Directions — In the entries below, some lines hold the string "shifted"; please say how many, giving the number and nothing else.

Data entries:
--- START ---

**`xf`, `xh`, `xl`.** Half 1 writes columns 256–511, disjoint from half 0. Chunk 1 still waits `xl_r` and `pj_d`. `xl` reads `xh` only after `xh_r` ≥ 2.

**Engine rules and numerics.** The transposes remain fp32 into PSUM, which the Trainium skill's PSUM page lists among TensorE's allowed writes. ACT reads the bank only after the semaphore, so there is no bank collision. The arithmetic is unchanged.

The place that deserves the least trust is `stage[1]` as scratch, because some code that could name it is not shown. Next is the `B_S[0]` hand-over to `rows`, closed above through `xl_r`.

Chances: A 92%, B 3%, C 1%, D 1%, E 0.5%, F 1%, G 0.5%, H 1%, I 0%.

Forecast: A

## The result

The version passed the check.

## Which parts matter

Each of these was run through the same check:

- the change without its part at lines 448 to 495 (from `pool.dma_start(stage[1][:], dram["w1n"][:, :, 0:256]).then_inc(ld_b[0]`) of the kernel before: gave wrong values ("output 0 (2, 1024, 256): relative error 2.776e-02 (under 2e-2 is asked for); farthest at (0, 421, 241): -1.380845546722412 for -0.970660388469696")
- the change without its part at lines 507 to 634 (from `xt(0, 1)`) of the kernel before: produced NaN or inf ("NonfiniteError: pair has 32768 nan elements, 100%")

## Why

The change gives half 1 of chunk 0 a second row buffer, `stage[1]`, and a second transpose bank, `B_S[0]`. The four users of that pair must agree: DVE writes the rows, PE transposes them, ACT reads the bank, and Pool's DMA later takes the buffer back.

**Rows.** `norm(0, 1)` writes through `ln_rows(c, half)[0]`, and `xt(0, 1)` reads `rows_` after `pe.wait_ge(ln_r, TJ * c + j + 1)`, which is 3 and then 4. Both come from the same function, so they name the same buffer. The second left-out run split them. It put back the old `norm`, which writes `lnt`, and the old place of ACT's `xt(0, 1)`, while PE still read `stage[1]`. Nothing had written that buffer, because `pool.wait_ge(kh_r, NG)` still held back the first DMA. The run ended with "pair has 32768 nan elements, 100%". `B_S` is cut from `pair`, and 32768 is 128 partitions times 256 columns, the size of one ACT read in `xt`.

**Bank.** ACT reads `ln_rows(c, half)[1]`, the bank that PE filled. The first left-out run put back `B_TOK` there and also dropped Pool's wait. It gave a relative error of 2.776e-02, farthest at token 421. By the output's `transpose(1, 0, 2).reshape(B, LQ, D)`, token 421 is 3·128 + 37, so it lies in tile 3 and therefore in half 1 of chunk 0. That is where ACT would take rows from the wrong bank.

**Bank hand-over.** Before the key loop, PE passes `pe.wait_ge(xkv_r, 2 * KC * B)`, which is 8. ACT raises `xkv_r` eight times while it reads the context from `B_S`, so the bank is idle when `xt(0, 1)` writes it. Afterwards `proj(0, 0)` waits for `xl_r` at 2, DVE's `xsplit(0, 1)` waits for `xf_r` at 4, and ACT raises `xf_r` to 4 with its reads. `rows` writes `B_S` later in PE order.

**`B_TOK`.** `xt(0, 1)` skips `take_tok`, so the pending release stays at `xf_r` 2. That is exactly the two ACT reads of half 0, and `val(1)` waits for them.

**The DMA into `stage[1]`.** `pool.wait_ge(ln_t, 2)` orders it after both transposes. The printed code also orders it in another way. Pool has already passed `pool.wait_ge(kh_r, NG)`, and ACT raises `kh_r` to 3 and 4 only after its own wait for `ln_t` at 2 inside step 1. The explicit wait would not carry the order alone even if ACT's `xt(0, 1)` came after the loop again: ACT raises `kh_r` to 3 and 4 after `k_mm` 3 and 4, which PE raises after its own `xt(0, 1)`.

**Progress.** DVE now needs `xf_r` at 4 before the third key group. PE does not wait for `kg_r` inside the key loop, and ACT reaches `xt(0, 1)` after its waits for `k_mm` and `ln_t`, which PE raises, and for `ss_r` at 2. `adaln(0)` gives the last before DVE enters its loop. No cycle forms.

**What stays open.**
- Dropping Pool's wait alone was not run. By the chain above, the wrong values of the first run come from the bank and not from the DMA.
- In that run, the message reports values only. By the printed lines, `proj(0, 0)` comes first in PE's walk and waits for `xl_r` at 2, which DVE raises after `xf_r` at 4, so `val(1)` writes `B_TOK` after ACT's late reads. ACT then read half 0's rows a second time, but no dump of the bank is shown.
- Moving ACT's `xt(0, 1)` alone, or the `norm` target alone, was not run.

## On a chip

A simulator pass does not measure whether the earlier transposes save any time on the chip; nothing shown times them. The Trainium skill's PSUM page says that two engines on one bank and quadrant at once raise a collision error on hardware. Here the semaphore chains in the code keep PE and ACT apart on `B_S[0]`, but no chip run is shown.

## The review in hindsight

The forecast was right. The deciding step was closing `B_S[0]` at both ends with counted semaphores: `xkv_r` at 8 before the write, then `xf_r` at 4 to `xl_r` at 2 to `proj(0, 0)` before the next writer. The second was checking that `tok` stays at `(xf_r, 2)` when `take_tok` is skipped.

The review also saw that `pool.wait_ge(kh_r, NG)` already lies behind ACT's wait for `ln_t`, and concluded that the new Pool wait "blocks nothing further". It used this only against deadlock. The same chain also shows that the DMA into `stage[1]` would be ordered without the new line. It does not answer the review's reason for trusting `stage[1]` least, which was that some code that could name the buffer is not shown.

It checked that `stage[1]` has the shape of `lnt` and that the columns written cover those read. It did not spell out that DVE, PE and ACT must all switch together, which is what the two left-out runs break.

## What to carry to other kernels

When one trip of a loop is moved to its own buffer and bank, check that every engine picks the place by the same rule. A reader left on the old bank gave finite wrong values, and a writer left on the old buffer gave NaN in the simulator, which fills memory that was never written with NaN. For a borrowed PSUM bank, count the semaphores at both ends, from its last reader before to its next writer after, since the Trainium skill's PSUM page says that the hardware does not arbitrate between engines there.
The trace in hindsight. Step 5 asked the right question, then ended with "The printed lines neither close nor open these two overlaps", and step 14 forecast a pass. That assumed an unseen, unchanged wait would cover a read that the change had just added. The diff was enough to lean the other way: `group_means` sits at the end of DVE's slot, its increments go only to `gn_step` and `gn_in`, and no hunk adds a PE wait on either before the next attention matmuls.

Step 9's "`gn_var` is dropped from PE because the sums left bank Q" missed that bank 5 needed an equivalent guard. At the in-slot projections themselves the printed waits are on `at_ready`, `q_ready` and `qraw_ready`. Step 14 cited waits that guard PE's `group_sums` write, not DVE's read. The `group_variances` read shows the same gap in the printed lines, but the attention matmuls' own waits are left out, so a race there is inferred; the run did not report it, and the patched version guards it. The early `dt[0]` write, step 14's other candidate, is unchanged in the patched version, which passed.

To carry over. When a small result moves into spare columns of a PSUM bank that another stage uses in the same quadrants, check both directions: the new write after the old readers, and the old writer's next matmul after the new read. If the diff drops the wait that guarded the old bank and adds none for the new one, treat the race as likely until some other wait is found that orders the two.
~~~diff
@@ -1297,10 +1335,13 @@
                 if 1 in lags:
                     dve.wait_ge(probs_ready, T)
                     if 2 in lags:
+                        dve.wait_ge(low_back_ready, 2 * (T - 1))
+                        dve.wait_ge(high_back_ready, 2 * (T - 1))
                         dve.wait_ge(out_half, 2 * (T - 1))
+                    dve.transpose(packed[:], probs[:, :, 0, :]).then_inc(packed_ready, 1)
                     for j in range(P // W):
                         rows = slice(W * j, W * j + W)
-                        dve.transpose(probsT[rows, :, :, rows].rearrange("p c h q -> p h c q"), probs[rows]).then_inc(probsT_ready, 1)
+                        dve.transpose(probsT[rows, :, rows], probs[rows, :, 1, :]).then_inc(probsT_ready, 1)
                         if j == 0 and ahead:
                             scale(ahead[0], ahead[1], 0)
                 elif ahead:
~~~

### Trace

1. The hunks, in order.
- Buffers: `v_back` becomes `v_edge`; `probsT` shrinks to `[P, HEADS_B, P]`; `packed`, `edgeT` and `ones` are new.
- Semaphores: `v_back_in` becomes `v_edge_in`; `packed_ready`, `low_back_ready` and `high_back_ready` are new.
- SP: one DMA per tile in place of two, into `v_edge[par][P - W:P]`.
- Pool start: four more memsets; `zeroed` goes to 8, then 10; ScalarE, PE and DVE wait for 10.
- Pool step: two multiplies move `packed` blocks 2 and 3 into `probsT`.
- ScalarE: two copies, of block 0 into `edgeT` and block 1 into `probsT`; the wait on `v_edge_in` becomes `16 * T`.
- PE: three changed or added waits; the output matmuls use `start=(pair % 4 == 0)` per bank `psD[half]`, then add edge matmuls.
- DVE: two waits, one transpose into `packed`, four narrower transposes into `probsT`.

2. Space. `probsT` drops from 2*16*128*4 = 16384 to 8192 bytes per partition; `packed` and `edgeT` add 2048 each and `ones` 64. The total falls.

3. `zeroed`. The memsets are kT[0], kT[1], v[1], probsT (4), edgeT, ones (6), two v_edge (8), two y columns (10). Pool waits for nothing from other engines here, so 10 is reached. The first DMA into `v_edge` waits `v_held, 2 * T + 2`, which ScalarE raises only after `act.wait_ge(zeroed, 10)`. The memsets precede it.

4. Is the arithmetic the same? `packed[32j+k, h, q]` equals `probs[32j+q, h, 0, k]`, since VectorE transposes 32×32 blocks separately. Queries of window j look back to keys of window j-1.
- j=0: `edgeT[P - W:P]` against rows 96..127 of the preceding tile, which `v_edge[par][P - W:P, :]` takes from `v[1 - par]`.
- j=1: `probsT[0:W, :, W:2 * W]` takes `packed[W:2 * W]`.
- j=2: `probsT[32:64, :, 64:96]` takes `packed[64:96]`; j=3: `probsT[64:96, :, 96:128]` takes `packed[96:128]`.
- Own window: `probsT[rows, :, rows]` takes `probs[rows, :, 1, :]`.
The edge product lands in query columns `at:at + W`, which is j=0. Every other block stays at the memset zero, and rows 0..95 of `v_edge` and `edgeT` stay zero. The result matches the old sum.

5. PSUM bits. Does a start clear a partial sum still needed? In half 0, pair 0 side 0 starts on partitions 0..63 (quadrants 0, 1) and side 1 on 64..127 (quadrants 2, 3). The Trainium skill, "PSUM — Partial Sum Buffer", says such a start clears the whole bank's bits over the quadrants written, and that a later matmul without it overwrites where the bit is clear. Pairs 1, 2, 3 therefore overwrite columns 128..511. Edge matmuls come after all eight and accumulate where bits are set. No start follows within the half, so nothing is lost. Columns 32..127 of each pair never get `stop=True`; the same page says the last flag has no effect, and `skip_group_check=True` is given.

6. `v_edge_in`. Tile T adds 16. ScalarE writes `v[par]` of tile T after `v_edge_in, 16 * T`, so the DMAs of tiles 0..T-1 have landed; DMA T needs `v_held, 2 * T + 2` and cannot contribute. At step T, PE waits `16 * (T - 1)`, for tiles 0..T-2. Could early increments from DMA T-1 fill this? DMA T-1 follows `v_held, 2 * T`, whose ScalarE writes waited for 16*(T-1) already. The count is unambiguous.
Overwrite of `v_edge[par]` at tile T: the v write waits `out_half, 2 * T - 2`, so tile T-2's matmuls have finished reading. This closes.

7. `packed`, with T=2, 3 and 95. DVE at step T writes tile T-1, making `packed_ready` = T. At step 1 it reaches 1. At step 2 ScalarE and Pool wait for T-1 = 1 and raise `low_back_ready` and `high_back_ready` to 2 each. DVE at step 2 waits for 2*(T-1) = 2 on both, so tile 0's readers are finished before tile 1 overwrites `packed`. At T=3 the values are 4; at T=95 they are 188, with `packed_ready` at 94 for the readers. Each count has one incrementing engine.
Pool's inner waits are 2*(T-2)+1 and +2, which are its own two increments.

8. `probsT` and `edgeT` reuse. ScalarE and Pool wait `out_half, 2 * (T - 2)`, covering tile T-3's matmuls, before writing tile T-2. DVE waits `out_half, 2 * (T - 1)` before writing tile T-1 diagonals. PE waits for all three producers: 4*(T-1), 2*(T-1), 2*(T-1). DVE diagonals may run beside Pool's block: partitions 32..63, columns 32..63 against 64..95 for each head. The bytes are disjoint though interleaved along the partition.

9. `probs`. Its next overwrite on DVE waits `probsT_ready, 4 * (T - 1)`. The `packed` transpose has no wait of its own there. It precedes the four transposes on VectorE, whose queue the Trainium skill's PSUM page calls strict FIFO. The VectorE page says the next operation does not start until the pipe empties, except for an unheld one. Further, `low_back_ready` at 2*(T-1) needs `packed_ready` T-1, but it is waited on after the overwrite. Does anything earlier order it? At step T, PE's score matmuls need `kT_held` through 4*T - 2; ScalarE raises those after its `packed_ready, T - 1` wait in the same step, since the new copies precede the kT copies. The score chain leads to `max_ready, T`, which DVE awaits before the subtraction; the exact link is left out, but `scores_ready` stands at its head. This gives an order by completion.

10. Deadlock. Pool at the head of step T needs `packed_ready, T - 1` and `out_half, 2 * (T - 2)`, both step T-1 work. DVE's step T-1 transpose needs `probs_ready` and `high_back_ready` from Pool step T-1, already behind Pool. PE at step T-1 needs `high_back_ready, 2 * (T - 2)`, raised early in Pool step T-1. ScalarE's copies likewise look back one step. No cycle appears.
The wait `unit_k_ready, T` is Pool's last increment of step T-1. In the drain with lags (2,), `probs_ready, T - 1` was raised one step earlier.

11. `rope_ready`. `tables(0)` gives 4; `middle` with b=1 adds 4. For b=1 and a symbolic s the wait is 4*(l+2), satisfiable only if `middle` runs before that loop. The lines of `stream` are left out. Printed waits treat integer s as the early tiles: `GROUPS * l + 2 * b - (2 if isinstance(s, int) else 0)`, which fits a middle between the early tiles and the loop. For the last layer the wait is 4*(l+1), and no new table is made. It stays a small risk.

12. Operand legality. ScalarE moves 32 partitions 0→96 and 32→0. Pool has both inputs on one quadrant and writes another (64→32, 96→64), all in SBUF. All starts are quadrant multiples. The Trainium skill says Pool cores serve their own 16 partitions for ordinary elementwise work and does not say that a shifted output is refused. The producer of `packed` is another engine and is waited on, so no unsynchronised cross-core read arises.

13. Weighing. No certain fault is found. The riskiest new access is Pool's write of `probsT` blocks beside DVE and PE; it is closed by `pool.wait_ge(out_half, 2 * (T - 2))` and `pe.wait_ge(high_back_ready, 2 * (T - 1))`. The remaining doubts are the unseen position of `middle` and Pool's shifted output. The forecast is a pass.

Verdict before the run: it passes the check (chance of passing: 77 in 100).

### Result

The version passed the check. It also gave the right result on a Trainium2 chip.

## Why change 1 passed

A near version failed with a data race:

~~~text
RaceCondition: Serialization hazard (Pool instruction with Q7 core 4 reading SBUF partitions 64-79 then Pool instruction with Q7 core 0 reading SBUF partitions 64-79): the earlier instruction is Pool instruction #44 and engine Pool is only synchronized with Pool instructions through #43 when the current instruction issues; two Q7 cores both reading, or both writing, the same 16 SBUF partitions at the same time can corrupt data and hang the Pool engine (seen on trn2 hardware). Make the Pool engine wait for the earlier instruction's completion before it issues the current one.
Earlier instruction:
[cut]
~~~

--- END ---

Response to the task — 2